Une fois les inserts séchés, ajoutez 400 microlitres de milieu monocouche murin vers le bas et 75 microlitres sur le dessus de l’insert de culture cellulaire. Répétez l’opération jusqu’à ce que tous les inserts de culture cellulaire soient immergés. Laissez l’assiette dans l’enceinte de sécurité biologique ou l’incubateur jusqu’à ce que vous en ayez besoin.
Ensuite, retirez la plaque de 24 puits de colonoïdes intestinaux matures de l’incubateur et placez-la sous l’armoire de sécurité biologique. Aspirer le milieu à l’aide d’embouts stériles et laver bien chaque avec un millilitre de DPBS stérile à température ambiante.
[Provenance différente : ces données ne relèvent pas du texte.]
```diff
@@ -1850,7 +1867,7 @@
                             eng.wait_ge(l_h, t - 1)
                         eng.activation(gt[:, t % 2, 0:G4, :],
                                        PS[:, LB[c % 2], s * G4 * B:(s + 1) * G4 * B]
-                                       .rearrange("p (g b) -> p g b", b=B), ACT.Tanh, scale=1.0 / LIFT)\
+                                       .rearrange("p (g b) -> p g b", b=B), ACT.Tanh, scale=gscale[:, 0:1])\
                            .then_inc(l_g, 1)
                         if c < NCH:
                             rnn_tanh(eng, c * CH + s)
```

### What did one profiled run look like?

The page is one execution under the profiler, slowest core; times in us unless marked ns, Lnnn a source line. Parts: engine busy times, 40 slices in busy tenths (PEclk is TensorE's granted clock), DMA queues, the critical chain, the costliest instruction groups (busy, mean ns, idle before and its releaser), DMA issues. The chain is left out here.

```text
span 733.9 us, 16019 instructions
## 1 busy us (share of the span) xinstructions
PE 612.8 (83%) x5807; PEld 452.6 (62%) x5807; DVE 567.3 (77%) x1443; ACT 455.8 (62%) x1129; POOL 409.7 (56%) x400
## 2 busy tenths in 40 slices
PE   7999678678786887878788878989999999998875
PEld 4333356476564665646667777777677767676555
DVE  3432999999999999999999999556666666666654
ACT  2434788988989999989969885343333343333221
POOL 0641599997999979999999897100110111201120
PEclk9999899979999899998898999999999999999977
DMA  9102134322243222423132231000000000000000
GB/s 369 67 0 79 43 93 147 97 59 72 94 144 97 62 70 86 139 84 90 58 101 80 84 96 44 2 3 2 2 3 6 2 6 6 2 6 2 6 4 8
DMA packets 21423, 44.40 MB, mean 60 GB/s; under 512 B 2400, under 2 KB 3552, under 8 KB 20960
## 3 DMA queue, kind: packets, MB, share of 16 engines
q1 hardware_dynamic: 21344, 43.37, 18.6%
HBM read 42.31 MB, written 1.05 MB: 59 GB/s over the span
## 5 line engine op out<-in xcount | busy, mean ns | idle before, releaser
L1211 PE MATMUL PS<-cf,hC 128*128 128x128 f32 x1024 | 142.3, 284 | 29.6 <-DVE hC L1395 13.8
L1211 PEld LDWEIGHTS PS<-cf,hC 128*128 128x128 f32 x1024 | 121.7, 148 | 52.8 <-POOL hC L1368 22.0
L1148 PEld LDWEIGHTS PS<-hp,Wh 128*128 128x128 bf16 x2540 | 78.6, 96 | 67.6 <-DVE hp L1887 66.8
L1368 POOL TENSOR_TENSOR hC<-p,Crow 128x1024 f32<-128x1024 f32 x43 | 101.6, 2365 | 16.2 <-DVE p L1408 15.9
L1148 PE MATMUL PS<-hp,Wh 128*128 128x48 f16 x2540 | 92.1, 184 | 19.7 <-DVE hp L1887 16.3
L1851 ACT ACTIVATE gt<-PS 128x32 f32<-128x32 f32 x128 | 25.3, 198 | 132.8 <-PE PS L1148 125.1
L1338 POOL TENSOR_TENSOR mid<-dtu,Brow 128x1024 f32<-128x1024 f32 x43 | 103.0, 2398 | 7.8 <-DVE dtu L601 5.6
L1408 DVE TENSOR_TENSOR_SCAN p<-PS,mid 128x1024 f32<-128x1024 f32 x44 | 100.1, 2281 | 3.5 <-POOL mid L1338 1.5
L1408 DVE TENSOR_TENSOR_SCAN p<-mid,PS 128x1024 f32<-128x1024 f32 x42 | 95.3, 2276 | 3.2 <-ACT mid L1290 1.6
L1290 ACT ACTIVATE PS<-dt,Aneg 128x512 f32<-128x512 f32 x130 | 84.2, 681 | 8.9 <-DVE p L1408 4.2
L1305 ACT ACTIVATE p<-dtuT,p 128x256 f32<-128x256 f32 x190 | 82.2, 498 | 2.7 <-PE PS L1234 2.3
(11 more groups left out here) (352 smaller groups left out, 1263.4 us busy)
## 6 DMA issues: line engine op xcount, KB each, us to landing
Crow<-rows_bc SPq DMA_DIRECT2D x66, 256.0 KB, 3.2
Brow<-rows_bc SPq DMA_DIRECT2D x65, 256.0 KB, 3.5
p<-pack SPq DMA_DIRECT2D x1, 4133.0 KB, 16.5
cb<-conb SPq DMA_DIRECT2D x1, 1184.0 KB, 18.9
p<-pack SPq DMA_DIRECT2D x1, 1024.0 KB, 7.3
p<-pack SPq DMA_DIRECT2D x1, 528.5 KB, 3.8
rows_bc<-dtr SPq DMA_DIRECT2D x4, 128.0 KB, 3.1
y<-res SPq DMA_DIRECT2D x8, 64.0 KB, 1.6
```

À l’aide d’embouts stériles, retirez le DPBS sans ions calcium ou magnésium.
Digérer chaque bouchon de la matrice membranaire basale en ajoutant 500 microlitres de réactif de dissociation enzymatique dans chaque puits à passer. Pour briser le bouchon, faites pivoter la plaque de 24 puits à un angle de 45 degrés. Placez l’extrémité de la pipette sur le bord du bouchon et délogez-la doucement en pipetant chaque bouchon environ six à 10 fois.
Replacez la plaque de 24 puits dans un incubateur stérile à 37 degrés avec 5% de dioxyde de carbone, pendant trois à quatre minutes. Après l’incubation, pipeter la trypsine de haut en bas cinq à sept fois pour chaque puits sous une enceinte de sécurité biologique. Transférer les colonoïdes dissociés de chaque puits dans un tube conique stérile de 15 millilitres et porter jusqu’à un volume de 10 millilitres avec un produit de lavage de souris glacé.
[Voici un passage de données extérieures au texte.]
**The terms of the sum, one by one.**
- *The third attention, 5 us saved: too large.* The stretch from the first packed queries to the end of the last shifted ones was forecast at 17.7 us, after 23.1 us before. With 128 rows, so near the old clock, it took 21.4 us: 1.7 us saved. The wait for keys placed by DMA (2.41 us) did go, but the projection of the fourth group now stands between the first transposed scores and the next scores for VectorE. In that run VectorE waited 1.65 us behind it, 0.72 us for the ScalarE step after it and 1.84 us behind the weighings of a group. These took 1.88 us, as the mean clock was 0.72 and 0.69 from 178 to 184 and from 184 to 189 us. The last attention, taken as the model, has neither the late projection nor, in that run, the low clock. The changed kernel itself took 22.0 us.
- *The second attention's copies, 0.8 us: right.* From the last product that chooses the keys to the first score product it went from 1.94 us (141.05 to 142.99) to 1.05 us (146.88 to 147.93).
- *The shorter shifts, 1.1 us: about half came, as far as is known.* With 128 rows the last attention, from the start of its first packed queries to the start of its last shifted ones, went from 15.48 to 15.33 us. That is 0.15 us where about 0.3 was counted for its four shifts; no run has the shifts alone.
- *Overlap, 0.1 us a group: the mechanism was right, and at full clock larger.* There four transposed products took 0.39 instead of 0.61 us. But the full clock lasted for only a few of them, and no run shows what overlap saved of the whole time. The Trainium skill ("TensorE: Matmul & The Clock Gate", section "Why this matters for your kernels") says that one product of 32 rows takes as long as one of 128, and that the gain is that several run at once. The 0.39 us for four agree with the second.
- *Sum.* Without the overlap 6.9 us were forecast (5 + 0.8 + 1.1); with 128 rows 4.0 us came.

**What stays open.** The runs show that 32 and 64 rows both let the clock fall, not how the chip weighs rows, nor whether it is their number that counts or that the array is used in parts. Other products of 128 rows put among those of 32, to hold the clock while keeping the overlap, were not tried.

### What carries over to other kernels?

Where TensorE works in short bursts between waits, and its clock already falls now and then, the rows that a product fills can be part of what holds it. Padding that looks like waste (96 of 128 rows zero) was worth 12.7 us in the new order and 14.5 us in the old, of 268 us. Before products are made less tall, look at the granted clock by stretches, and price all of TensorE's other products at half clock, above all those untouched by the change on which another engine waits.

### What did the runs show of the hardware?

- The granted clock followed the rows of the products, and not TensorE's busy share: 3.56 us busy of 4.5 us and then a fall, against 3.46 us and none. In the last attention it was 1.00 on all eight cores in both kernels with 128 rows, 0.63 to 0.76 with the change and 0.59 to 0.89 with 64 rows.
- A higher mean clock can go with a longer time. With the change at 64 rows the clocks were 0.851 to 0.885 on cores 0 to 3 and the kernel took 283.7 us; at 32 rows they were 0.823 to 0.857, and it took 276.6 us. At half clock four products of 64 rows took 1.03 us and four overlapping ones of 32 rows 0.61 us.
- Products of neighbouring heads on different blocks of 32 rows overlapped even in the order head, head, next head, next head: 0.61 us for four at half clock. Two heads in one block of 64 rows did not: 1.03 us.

Ensuite, centrifugez les colonoïdes partiellement digérés à 300 G pendant cinq minutes à quatre degrés Celsius dans une centrifugeuse à godet oscillant. Sous l’enceinte de sécurité biologique, retirer le surnageant de la pastille à l’aide d’une pipette de 10 millilitres. Retirez également tout milieu restant à l’aide d’une pipette P 200.
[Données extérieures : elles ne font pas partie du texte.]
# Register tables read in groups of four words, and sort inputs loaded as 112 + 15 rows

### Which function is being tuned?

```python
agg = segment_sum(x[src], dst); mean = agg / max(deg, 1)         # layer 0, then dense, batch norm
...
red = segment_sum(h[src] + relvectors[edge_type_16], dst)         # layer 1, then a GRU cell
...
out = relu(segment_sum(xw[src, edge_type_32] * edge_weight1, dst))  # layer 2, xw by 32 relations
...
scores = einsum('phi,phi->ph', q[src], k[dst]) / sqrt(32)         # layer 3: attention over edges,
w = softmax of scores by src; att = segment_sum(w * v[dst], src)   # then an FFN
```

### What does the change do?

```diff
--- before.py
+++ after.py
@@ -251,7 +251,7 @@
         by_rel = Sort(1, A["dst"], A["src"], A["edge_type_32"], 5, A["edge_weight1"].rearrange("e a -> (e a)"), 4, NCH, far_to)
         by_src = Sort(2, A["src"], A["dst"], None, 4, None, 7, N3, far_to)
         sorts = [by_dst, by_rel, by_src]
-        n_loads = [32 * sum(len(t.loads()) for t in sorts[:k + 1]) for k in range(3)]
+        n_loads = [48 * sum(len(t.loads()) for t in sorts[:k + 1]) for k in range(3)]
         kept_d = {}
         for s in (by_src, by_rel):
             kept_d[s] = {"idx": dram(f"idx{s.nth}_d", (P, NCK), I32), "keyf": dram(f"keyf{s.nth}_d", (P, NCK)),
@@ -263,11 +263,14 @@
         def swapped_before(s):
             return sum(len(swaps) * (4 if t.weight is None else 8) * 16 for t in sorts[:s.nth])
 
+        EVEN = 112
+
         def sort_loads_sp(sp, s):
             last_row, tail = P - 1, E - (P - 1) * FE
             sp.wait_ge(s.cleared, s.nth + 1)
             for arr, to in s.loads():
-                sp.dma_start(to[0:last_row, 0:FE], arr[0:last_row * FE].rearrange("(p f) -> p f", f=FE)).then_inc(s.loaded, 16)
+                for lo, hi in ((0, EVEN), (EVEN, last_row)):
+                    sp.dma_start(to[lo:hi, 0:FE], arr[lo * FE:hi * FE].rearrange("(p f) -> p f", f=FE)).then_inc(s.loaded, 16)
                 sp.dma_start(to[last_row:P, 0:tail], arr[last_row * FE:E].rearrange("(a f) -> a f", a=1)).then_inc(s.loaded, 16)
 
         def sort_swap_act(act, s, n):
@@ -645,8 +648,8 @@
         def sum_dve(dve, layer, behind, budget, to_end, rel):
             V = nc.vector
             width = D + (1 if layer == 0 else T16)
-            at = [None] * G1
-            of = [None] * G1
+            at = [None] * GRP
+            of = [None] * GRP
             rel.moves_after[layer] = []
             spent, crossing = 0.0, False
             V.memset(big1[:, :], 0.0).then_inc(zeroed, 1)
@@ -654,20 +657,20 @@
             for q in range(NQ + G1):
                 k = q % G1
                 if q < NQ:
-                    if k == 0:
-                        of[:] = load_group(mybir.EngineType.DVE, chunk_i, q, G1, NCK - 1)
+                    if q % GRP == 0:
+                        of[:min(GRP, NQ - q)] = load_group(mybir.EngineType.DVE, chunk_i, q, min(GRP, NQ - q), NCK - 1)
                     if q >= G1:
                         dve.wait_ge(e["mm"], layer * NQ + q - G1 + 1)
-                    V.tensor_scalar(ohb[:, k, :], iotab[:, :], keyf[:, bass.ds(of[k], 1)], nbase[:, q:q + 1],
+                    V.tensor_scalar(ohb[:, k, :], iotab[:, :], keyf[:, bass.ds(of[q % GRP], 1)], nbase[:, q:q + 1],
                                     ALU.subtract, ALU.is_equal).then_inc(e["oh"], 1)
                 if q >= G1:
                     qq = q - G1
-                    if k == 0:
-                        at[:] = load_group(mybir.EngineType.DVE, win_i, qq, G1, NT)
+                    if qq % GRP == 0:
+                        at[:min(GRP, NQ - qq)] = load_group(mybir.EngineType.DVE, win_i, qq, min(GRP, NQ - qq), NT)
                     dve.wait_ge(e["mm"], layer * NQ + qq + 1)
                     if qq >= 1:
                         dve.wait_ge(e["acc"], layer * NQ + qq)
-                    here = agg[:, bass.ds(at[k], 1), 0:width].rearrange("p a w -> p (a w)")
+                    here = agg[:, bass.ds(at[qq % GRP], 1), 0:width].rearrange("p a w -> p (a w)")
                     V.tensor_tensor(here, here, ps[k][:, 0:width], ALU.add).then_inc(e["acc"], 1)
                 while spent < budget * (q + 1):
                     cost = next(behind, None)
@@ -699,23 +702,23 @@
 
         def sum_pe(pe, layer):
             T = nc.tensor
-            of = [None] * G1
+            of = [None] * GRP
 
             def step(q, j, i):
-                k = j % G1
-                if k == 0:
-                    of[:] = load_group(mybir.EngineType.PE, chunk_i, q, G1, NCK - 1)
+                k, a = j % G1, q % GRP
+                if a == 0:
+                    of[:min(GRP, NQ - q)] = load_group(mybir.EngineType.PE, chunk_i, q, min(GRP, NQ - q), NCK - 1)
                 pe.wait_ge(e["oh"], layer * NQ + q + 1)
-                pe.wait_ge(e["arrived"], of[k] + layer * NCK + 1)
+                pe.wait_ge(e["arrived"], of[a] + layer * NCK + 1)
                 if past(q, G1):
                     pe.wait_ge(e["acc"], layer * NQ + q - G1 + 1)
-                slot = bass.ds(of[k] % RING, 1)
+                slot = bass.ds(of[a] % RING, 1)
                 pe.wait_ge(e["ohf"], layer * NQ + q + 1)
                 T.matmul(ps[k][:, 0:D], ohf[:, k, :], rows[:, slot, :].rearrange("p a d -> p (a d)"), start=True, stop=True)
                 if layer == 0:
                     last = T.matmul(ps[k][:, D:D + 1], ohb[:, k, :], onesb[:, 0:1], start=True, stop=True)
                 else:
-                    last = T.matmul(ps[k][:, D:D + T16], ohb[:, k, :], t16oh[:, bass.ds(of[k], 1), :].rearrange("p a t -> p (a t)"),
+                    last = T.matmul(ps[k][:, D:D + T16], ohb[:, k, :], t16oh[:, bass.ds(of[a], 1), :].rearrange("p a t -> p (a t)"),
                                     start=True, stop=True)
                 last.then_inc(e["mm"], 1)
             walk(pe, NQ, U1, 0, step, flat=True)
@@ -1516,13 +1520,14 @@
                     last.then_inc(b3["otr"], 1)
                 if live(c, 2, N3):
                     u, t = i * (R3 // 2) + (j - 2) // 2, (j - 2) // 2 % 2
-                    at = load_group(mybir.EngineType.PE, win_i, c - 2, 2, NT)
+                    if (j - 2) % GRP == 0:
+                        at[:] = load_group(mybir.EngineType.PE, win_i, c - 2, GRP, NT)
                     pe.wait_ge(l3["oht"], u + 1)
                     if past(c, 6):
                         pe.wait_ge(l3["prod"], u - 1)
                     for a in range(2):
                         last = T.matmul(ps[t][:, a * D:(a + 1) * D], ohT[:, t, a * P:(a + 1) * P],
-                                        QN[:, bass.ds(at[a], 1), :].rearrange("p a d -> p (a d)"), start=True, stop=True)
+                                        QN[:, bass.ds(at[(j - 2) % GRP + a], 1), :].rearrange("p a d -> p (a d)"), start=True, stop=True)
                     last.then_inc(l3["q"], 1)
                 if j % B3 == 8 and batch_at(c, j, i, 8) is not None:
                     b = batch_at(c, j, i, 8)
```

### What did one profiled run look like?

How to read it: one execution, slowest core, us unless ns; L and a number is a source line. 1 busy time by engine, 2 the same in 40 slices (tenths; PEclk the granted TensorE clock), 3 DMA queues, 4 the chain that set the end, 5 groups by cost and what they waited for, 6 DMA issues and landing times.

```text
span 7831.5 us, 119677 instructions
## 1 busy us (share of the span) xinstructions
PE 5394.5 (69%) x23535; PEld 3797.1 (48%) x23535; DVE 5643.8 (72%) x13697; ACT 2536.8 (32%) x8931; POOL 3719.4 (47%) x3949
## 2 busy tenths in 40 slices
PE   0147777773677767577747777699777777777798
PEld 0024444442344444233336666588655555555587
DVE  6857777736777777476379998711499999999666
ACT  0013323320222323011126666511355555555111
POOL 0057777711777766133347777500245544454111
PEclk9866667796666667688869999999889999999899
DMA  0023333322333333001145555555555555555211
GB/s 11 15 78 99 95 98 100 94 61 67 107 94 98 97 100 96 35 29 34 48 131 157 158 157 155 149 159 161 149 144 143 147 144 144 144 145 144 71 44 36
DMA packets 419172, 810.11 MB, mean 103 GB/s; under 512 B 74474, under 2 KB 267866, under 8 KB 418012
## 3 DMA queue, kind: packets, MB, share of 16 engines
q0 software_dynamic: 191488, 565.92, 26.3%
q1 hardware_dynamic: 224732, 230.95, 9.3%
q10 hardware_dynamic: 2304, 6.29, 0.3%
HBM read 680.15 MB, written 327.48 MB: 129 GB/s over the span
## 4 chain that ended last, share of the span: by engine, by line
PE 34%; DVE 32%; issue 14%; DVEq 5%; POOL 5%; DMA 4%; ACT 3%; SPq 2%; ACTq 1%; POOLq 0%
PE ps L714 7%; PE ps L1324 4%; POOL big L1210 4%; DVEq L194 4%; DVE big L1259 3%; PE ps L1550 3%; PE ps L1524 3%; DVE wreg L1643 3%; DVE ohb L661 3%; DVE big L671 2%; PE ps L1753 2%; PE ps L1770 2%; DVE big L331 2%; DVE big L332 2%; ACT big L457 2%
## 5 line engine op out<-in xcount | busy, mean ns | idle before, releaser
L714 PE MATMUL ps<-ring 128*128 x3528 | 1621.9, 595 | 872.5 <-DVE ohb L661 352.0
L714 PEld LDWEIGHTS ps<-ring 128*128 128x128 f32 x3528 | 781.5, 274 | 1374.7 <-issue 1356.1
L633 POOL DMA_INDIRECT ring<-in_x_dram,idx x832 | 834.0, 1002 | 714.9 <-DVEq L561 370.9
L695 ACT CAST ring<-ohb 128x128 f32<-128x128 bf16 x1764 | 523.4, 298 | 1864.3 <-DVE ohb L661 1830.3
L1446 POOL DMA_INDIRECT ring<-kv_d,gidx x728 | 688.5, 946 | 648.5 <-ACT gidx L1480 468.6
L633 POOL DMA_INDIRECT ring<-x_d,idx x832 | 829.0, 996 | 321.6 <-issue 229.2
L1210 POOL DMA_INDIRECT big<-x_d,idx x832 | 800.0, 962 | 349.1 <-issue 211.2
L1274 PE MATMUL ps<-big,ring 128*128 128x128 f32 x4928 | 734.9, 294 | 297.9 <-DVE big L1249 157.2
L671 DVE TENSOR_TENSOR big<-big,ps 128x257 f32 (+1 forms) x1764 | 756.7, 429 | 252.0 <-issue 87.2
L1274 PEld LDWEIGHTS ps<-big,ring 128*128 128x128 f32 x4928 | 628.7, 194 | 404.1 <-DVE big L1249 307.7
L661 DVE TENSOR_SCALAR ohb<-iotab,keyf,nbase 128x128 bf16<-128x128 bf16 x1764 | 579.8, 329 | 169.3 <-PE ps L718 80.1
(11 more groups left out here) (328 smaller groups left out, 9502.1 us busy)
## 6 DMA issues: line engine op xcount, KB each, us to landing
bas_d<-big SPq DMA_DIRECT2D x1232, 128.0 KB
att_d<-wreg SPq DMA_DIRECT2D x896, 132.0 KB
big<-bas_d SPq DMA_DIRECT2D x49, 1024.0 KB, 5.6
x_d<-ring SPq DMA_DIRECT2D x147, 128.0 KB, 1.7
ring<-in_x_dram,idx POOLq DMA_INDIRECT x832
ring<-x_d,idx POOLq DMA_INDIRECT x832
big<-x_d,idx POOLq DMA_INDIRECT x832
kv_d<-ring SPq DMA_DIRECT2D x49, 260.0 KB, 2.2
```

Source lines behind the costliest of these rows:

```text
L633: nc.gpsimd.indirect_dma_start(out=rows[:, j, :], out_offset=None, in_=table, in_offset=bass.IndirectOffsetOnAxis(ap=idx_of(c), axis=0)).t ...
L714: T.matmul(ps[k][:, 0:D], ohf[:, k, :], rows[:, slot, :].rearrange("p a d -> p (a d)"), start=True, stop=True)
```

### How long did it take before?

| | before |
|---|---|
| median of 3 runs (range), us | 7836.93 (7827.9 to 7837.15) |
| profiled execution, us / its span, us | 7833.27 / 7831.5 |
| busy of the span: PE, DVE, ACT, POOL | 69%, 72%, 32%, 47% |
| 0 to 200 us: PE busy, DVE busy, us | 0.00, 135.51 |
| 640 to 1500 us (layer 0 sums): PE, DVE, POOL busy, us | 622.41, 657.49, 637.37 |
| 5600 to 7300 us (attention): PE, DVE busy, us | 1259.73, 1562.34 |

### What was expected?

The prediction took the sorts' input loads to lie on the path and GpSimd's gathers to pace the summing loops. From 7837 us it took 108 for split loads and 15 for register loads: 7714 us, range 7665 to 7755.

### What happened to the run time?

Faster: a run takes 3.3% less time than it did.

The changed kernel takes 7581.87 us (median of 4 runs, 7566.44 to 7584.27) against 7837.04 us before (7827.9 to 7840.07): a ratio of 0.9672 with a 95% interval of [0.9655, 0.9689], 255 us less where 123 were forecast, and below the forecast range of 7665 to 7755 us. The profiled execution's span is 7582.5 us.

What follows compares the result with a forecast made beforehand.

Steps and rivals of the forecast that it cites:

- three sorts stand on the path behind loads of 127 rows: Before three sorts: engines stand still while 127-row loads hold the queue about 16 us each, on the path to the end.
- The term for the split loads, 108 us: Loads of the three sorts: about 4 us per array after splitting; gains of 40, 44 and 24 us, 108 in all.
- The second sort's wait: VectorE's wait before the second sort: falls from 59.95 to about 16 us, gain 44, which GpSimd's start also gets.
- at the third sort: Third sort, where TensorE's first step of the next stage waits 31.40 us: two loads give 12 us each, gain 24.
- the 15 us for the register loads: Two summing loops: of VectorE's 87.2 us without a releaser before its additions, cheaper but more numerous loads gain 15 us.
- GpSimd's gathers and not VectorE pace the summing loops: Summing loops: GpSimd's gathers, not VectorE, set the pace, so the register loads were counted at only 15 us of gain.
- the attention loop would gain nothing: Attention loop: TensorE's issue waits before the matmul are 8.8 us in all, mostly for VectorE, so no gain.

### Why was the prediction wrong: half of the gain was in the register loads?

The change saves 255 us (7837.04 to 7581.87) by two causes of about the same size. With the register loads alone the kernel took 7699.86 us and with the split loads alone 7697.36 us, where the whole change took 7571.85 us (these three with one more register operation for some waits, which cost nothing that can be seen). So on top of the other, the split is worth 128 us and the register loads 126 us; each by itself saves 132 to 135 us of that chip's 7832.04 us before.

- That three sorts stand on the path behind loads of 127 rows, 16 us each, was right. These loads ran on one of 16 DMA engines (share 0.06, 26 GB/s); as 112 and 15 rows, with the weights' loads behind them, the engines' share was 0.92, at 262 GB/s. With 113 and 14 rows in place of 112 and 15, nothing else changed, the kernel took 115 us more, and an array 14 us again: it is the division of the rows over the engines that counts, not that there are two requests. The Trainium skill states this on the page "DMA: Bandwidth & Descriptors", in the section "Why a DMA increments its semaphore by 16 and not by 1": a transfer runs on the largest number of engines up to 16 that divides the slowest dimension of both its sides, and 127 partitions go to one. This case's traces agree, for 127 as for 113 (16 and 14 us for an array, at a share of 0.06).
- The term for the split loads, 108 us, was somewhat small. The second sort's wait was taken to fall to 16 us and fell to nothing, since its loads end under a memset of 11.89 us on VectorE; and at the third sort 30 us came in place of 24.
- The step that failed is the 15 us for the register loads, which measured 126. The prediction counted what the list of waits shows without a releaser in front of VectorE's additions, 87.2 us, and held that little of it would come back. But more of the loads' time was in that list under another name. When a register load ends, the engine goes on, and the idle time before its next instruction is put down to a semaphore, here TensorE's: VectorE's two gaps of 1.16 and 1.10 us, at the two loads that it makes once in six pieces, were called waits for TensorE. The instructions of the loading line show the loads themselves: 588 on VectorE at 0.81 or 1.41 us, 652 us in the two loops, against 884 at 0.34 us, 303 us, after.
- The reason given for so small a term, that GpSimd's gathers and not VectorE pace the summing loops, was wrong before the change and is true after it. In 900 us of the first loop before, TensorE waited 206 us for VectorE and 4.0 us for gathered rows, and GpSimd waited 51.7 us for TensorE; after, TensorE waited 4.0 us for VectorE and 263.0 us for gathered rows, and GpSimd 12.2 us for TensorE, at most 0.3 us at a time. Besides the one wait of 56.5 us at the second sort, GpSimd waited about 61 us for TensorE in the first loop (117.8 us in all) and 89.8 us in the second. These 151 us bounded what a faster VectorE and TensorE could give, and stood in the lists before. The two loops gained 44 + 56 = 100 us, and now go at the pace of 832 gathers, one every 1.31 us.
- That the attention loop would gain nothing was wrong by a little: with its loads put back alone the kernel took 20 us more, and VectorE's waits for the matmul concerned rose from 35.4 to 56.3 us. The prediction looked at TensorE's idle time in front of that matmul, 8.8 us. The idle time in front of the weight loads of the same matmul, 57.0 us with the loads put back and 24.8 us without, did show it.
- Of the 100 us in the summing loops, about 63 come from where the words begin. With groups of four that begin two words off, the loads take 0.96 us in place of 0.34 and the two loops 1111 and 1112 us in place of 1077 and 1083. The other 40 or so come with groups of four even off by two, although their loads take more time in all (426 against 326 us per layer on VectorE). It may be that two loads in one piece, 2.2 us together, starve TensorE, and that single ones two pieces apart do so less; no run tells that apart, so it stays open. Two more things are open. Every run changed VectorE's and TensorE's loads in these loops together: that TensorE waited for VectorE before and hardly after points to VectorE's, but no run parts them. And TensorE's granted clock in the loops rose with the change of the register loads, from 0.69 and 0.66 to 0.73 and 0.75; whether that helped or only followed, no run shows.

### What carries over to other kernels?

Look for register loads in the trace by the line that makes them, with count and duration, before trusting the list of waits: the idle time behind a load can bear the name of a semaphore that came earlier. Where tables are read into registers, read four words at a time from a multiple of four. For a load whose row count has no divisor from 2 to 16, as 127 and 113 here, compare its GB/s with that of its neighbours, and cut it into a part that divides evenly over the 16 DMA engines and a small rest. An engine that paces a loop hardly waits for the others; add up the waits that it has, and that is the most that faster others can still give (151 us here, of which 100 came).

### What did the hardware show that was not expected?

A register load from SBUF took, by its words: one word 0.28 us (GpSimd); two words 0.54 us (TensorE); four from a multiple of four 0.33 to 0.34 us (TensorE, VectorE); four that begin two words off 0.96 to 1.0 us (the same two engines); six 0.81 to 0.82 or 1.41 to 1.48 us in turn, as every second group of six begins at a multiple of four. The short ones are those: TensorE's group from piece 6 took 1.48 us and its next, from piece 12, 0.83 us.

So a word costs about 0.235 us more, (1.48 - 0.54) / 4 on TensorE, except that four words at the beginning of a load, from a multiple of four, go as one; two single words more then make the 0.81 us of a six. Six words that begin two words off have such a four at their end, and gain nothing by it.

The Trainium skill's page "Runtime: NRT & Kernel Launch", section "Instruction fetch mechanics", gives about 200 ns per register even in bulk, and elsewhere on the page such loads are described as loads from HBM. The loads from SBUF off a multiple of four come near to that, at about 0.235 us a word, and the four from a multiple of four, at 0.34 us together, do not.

Ensuite, re-suspendez la pastille de colonoïde en ajoutant 75 microlitres de milieu monocouche murin. Distribuer 75 microlitres de la suspension colonoïde au centre de chaque insert de culture cellulaire. Pipeter doucement la suspension une ou deux fois avant de l’ajouter au puits pour assurer un placage uniforme.
Placez la plaque de 24 puits avec des inserts de culture cellulaire sur une plate-forme rotative pendant 10 minutes pour permettre une dispersion uniforme à travers l’insert de culture cellulaire, avant de placer la plaque dans un incubateur stérile à 37 degrés Celsius dans un incubateur de dioxyde de carbone à 5%. À la fin de l’incubation, déloger les fragments de colonoïdes non attachés en plaçant l’extrémité à côté de l’intérieur de la culture cellulaire et en pipetant le milieu trois à cinq fois avec une pipette P 200. Évitez de perturber les cellules intestinales attachées.
Retirer immédiatement le mélange médium et colonoïde. Répétez l’opération jusqu’à ce que tous les inserts de culture cellulaire aient été nettoyés. Ajoutez maintenant 150 microlitres de milieu monocouche murin préchauffé sur la face apicale de chaque insert de culture cellulaire.
Ajouter 400 microlitres de milieu monocouche murin chauffé à chaque puits d’une nouvelle plaque de 24 puits. Transférer l’insert de culture cellulaire sur la nouvelle plaque en saisissant sa broche à l’aide d’une pince stérile. Changez le milieu tous les deux jours jusqu’à ce que la confluence souhaitée soit atteinte.
Les colonoïdes perturbés enzymatiquement plaqués sur les inserts de culture cellulaire sont initialement apparus dans des amas cellulaires allant de 15 à 150 cellules. Le troisième jour, les cellules se sont aplaties et ont lentement recouvert l’insert de culture cellulaire, atteignant généralement la confluence. Au cours des deux jours suivants, les monocouches ont continué à croître et ont formé une barrière continue qui peut être mesurée quantitativement.